Подруг своей внучки он, напротив, обожал. В особенности бойкую светловолосую Таисию, ставшую его радостью и утешением. Они много времени проводили друг с другом, часто играли в шахматы, делясь новостями за чашкой чая, ходили в кино. В общем, Таисия была его близким другом, если можно назвать подругой женщину, почти на пятьдесят лет моложе старика.
– Алексей Лазаревич, – услышал он ее певучий голосок, – ваш ход.
Ирина подошла к картине, которую Таисия подарила профессору. После торжественного вручения полотна Алексей Лазаревич повесил картину на стену и часто любовался персонажами, застывшими в самый напряженный момент игры. Ирина дотронулась до холста. Краска уже давно высохла, но выглядела живой, словно ее только что нанесли.

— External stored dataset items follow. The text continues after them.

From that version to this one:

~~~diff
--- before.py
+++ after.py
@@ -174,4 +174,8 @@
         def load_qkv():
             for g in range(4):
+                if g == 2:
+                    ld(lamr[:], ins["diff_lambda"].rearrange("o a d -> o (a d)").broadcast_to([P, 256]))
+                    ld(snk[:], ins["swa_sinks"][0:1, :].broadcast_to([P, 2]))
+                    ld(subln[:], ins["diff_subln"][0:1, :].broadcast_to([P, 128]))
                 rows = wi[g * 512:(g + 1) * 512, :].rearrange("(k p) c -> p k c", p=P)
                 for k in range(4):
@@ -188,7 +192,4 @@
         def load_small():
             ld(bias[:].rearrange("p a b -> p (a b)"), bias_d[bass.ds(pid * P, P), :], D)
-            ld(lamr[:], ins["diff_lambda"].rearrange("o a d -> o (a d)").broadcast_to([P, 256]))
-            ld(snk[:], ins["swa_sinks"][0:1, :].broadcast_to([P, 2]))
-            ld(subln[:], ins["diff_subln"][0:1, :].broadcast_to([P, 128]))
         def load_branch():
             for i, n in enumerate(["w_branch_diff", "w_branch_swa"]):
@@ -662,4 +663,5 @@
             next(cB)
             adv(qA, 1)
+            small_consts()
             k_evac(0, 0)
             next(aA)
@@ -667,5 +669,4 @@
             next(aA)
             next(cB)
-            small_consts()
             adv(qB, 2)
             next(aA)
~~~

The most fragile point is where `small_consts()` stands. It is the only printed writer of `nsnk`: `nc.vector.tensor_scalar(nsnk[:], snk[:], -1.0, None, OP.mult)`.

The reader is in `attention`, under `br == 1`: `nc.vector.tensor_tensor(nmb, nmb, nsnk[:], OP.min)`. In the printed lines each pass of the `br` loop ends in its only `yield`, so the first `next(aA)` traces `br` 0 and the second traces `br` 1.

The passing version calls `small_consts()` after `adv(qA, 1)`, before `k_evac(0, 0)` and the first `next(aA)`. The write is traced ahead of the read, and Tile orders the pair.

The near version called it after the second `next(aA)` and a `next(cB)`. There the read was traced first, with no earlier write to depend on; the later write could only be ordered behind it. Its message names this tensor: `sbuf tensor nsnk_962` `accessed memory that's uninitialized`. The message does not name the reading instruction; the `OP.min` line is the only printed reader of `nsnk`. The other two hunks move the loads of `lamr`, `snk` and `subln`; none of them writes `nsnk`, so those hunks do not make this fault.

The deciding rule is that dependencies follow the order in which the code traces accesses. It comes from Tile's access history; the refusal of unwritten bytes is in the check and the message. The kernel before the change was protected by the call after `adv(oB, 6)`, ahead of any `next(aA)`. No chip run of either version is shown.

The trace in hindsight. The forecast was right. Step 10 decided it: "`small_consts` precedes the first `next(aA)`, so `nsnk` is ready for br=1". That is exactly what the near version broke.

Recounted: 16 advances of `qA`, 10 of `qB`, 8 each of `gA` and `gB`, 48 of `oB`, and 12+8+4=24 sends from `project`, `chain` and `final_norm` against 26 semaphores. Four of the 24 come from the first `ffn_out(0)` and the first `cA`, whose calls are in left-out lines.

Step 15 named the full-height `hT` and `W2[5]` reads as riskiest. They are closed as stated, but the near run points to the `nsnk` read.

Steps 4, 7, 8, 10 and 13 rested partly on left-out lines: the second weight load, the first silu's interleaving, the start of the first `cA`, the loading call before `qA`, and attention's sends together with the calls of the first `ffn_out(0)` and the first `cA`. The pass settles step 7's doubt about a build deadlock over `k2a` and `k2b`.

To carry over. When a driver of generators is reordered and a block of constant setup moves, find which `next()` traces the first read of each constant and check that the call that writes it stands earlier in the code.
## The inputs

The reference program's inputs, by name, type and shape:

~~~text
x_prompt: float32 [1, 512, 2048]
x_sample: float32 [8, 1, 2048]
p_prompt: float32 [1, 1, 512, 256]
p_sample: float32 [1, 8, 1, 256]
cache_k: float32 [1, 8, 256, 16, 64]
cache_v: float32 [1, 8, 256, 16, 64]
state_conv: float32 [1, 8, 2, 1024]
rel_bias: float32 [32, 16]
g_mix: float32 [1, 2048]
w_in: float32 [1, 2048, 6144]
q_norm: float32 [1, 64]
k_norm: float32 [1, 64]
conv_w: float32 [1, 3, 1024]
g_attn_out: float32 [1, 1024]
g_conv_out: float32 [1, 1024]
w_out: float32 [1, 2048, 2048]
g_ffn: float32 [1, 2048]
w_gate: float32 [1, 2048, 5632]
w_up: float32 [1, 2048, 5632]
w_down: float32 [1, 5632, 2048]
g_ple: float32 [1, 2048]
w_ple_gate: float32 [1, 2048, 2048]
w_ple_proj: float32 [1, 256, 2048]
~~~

– Дед, а что такое «мат Диларам»?
Таисия пояснила, опередив профессора:
– Диларам по-арабски означает «доброе сердце». Так звали жену одного визиря, страстного поклонника шахмат, – причмокнула она губами. – Однажды он играл с очень сильным противником и так увлекся, что проиграл все свое состояние. Потом взял и поставил на кон жену. Подло поступил, ну, бог с ним! И, как назло, партия складывалась неудачно. Его белый конь был атакован со всех сторон. Тогда Диларам, в страхе наблюдавшая за игрой, воскликнула: «Пожертвуй оба руха и спаси меня!» Рух – ладья, опять-таки по-арабски. Визирь выиграл, послушавшись ее совета. И они жили долго и счастливо. Тупая история!
– Как сказать, – покачал головой профессор. – В ней много смысла.
– В том, что победа достигается путем принесения жертв? – спросила Ирина.
Дед задумчиво погладил подбородок, обдумывая одновременно и ответ, и свой следующий ход.
– Жаль, что ты никогда не имела желания научиться играть, – сказал он. – Тогда бы ты очень точно поняла смысл этой средневековой мансубы. Скажу в двух словах – жертвы неизбежны.
– Абсолютно неважно, сколько фигур ты потерял, главное – выигрыш. Шах! – Таисия счастливо улыбнулась. – Сдавайтесь, профессор. Я уже вижу, что у вас нет вариантов. Через два хода я объявлю мат!